- _DATA TO PROCESS_

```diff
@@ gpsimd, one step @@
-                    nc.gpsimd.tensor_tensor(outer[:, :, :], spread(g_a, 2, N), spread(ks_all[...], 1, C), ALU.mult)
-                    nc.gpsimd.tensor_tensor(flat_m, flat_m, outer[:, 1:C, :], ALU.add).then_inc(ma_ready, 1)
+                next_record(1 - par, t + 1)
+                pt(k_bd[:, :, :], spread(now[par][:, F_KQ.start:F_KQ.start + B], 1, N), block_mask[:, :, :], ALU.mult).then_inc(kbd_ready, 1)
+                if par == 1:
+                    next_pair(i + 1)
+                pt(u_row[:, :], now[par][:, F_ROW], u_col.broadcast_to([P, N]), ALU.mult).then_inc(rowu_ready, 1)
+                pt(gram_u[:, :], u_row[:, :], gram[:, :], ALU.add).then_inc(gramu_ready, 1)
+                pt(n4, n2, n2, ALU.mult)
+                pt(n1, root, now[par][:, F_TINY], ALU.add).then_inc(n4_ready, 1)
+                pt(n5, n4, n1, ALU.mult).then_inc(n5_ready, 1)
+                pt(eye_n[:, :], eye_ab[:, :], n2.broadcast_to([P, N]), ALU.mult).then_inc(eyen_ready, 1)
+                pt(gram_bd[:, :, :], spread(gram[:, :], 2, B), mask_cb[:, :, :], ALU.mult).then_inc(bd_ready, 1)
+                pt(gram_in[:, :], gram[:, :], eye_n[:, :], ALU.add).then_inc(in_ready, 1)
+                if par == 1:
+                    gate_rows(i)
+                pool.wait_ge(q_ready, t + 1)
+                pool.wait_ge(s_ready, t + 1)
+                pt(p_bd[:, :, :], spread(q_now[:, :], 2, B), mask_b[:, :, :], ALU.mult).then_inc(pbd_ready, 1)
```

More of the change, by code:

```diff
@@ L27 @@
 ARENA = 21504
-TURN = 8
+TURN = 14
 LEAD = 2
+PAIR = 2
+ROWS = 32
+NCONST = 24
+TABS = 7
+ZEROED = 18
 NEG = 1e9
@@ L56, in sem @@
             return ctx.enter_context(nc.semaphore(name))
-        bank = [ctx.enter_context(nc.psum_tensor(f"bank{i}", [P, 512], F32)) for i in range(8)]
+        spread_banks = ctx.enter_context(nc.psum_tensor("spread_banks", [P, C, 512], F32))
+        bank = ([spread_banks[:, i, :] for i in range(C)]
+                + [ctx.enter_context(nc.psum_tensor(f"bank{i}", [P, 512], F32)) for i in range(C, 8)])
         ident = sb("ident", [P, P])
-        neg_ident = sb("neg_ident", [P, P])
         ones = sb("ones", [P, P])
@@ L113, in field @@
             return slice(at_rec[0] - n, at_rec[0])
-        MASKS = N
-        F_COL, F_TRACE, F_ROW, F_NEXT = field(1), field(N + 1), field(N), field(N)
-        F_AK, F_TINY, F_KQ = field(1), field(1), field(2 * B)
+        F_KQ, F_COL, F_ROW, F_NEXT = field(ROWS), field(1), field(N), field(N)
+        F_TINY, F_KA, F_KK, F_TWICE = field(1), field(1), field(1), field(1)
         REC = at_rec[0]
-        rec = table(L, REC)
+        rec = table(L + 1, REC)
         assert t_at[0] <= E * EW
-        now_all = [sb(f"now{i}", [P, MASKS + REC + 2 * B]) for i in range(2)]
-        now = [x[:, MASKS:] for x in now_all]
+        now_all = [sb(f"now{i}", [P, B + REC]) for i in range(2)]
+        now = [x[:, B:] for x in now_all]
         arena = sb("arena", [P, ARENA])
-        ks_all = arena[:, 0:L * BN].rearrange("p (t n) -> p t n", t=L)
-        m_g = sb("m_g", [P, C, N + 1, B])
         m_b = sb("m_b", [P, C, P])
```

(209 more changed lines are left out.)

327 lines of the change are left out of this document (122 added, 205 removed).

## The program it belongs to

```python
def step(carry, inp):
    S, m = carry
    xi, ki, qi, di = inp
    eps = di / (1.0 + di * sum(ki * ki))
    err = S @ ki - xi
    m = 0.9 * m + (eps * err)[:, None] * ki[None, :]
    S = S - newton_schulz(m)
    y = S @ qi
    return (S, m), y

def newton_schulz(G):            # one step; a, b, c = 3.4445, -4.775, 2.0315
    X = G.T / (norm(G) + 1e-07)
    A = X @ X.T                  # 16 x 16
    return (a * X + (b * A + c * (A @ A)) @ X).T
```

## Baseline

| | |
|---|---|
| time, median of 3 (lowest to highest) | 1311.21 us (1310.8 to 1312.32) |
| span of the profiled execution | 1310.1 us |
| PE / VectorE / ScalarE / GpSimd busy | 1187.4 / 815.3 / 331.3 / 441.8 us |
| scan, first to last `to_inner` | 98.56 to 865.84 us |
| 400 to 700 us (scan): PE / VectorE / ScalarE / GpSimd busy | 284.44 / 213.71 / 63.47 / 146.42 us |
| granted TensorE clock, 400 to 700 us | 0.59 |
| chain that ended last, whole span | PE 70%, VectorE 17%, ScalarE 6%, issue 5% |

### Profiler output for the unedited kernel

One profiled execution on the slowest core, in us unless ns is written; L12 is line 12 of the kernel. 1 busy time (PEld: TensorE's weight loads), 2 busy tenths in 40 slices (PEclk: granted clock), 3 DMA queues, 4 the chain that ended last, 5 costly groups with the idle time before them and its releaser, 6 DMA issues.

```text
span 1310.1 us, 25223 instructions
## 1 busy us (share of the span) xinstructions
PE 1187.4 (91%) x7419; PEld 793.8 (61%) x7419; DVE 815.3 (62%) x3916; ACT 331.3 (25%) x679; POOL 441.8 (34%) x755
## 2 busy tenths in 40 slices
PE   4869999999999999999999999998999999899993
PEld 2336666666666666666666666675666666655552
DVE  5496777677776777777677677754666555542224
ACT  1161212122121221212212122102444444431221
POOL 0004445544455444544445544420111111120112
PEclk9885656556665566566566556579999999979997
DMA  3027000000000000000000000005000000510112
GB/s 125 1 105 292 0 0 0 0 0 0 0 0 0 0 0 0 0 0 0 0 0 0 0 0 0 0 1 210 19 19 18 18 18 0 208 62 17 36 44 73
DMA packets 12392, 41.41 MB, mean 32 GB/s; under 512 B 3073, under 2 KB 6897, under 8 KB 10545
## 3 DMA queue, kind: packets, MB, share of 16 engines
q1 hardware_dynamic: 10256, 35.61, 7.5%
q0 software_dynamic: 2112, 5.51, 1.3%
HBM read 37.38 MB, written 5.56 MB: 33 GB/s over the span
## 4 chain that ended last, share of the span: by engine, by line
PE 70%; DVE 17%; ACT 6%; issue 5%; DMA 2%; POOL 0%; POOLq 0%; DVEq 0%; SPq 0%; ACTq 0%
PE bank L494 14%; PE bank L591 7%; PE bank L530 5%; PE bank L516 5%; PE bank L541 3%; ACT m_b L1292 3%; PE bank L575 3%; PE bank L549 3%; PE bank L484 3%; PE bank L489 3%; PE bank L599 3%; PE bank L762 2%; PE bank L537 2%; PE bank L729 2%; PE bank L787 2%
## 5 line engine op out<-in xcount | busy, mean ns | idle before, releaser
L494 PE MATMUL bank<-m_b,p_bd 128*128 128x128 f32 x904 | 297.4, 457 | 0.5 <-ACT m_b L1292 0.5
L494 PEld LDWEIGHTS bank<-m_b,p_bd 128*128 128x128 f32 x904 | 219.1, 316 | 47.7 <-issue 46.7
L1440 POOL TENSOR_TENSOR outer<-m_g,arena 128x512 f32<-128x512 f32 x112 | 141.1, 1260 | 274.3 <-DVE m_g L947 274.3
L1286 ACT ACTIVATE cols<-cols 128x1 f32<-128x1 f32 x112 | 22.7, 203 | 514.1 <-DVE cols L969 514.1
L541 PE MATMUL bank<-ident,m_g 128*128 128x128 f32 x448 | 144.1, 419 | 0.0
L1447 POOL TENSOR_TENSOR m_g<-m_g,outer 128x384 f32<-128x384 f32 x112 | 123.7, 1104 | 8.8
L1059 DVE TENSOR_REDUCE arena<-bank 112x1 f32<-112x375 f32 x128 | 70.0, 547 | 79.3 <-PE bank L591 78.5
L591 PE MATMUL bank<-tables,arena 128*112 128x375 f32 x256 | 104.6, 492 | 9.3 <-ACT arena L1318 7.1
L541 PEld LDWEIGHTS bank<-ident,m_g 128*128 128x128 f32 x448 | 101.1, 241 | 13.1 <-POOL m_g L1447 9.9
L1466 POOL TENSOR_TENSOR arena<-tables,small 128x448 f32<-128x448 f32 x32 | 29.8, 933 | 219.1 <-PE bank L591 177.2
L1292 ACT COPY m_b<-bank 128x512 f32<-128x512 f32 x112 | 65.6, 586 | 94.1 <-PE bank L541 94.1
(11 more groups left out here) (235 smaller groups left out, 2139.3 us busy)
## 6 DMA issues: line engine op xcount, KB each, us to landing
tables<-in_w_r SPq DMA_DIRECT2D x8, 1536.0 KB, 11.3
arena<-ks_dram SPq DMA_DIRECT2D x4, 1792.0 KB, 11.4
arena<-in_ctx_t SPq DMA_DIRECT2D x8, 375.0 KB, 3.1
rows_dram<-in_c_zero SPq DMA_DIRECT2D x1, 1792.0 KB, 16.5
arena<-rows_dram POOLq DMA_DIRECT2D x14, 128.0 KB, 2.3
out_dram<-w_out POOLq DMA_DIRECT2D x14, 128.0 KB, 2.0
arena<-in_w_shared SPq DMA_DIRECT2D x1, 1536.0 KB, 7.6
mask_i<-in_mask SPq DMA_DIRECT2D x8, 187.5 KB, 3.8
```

- _ABOUT THIS TASK_
Considering only the data above, return the lines in which "field" occurs.

- _COMPLETED EXERCISE_
@@ L113, in field @@
-        F_COL, F_TRACE, F_ROW, F_NEXT = field(1), field(N + 1), field(N), field(N)
-        F_AK, F_TINY, F_KQ = field(1), field(1), field(2 * B)
+        F_KQ, F_COL, F_ROW, F_NEXT = field(ROWS), field(1), field(N), field(N)
+        F_TINY, F_KA, F_KK, F_TWICE = field(1), field(1), field(1), field(1)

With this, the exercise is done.